## Records from a dataset:
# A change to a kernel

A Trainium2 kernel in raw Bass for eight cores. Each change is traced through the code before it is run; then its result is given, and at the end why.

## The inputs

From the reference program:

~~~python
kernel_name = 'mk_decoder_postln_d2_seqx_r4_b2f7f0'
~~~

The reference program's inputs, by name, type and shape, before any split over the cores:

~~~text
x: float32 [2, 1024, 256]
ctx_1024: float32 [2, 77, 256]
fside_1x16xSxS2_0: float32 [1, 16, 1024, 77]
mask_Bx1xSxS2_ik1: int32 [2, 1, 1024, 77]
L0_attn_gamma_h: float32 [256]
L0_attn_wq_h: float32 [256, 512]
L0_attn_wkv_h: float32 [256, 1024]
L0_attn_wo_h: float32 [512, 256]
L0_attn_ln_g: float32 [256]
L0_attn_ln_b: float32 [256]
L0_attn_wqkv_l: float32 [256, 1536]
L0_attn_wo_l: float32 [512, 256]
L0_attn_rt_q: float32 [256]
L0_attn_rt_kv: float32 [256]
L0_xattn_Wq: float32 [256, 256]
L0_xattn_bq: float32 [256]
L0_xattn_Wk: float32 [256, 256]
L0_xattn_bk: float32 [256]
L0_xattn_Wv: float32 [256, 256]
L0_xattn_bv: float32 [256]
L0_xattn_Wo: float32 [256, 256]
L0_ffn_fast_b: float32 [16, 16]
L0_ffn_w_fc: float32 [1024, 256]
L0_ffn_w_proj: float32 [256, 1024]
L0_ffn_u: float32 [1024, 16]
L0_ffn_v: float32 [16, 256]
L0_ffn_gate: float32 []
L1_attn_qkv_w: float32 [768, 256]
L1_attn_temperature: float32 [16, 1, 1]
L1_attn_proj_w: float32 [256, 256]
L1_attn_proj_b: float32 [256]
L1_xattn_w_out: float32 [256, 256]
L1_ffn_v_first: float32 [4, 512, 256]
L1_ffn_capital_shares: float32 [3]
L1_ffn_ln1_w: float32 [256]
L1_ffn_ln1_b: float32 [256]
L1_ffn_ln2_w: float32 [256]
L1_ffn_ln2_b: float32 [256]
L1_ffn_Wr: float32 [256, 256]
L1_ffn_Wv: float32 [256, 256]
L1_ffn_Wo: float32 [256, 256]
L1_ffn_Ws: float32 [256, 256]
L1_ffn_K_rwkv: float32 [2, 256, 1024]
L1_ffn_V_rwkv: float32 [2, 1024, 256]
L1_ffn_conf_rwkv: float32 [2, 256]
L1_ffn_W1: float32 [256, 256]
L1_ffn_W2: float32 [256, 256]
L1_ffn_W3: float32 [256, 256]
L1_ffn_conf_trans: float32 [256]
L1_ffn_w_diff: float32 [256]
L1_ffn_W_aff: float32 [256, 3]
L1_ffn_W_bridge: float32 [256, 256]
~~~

## Work instruction:
Set down, exactly as written, each line of the data from its opening line through the one containing "ctx_1024: float32 [2, 77, 256]". Output nothing more.

## Exercise answer:
# A change to a kernel

A Trainium2 kernel in raw Bass for eight cores. Each change is traced through the code before it is run; then its result is given, and at the end why.

## The inputs

From the reference program:

~~~python
kernel_name = 'mk_decoder_postln_d2_seqx_r4_b2f7f0'
~~~

The reference program's inputs, by name, type and shape, before any split over the cores:

~~~text
x: float32 [2, 1024, 256]
ctx_1024: float32 [2, 77, 256]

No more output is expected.